Delver Social Dashboard lets you join the conversation

Liad Agmon, CEO and founder of the social network search engine, is getting ready for his second act. Delver is based in Israel, but Agmon is calling from somewhere in the Chiapas region of Mexico. He’s on vacation and about to board a bus for his next excursion into the jungle. Along the way he found a few minutes to talk about Delver’s newest project, which he calls the Social Dashboard.

What Delver Does works by giving priority ranking in searches to results associated with people in your social network, a process Agmon calls “using your social graph as a factor in ranking information.”

Delver trolls the social network ground inside MySpace, Blogger, Flickr, LinkedIn, YouTube, Hi5, Friendfeed, Digg and Delicious (It also supports Facebook profiles but has no access to other Facebook content). Once you’ve customized the interface and entered your social network profile information for your social networking services, Delver pulls it together into a unified view of your bookmarks, media and social network connections. You can then search your extended social network to find out what people you know are saying about a subject.

But you have to know what you’re looking for. You can’t just surf for the most interesting topics and discussions.

Next Step: The Social Dashboard

What's the buzz? That’s where Delver’s Social Dashboard picks up. The widget, set for release by year end, will surf your social network for interesting and relevant information and present it to you so that you don’t have to search for it. “It will be an intelligent feed of what your network is up to,” Agmon says.

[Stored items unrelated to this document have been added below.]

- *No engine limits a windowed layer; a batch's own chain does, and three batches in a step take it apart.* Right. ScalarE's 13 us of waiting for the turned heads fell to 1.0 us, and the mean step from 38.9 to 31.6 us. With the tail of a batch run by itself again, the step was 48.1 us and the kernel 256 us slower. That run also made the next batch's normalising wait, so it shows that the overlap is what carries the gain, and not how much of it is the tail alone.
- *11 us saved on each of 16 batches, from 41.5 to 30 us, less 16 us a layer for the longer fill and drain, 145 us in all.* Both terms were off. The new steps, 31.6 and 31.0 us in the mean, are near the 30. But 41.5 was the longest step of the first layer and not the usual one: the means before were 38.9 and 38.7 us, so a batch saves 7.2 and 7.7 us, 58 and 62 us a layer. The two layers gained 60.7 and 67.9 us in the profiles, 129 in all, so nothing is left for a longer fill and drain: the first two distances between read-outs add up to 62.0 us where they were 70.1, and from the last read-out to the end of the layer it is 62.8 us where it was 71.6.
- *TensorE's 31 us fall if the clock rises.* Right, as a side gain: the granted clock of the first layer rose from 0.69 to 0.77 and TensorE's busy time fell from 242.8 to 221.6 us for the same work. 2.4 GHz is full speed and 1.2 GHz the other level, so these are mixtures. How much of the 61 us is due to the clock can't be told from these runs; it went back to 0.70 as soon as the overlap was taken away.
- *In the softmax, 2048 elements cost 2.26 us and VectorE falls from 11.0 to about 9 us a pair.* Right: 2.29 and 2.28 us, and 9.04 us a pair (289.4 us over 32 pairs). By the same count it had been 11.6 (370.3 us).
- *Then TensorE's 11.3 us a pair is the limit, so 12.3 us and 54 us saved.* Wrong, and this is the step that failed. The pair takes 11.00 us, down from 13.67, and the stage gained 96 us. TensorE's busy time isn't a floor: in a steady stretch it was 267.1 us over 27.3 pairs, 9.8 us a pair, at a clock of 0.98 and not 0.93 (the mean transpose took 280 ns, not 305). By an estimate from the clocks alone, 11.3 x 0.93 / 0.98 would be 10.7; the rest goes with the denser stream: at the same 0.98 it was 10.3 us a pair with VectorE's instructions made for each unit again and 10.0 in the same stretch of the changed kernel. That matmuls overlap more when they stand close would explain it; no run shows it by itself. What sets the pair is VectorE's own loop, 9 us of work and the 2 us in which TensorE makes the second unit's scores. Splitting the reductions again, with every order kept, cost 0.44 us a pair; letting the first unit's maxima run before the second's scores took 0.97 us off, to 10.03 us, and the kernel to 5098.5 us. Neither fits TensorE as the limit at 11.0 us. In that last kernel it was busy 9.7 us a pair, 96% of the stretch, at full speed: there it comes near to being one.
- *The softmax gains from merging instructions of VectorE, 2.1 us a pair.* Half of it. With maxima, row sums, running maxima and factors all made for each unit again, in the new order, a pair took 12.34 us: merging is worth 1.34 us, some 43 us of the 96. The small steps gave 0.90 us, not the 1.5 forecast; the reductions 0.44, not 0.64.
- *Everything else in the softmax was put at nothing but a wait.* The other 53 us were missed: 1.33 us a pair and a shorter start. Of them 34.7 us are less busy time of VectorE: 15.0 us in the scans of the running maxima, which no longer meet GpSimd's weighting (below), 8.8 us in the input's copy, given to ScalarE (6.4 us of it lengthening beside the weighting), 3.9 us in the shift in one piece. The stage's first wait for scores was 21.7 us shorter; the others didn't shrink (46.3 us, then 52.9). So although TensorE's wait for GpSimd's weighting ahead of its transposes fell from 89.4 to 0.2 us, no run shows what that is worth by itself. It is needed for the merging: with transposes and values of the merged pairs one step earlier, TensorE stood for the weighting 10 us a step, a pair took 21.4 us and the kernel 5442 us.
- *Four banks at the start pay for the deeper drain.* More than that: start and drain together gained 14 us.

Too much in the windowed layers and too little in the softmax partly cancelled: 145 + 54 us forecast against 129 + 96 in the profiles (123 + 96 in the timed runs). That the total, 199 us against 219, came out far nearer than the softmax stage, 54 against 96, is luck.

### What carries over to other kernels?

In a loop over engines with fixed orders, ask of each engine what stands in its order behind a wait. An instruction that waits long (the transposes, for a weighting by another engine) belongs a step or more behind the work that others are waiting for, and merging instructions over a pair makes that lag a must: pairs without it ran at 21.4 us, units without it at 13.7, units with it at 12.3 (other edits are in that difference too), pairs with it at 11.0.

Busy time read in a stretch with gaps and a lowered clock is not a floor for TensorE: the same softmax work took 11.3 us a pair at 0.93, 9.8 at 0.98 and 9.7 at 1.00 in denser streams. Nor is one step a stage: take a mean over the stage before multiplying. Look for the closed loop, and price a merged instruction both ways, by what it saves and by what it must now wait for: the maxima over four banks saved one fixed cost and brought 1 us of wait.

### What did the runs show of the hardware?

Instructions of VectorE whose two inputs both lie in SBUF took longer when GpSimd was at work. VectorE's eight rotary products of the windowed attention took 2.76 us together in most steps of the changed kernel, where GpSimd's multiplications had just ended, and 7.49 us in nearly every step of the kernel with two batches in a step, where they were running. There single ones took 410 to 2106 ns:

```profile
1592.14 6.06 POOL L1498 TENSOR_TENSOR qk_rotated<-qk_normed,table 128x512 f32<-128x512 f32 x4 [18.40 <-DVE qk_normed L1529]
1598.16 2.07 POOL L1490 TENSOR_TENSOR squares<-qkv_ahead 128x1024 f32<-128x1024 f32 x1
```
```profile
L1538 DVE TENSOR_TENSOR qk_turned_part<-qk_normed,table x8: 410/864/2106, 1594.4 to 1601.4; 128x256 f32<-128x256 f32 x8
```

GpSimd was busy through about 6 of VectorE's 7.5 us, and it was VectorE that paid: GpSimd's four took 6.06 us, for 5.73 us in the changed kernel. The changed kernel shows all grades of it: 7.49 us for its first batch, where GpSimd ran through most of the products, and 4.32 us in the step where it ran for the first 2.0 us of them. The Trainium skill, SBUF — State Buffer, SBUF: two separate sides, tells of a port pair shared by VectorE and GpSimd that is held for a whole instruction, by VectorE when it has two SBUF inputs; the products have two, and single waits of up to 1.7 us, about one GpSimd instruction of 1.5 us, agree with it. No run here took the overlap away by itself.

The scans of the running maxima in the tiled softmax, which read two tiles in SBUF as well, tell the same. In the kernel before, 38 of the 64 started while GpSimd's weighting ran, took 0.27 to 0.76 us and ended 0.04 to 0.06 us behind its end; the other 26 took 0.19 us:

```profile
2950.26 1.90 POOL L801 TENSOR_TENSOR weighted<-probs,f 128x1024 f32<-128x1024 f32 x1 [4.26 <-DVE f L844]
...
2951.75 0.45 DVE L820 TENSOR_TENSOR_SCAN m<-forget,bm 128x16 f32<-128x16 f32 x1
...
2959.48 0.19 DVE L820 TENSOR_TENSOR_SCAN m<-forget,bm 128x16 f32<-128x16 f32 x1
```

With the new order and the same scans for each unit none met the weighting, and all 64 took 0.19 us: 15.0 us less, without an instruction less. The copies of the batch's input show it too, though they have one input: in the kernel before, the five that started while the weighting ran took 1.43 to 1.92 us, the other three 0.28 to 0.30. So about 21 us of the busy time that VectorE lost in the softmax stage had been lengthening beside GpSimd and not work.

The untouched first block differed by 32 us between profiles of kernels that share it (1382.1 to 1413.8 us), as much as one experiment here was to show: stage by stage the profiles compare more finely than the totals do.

Social Dashboard is an OpenSocial gadget that Delver hopes you will embed in your MySpace page (Or on any other social network Web site that supports the OpenSocial APIs). Once there, it will scan what your network is publishing, rank what people are talking about, and present a key summary of hot topics.

“We map out on the dashboard all of the locations where your friend are. It’s your friends and friends of friends. You can see what your network is talking about right now. If a new movie is hot you’ll see it on the dashboard. You can sense what your network is up to,” he says.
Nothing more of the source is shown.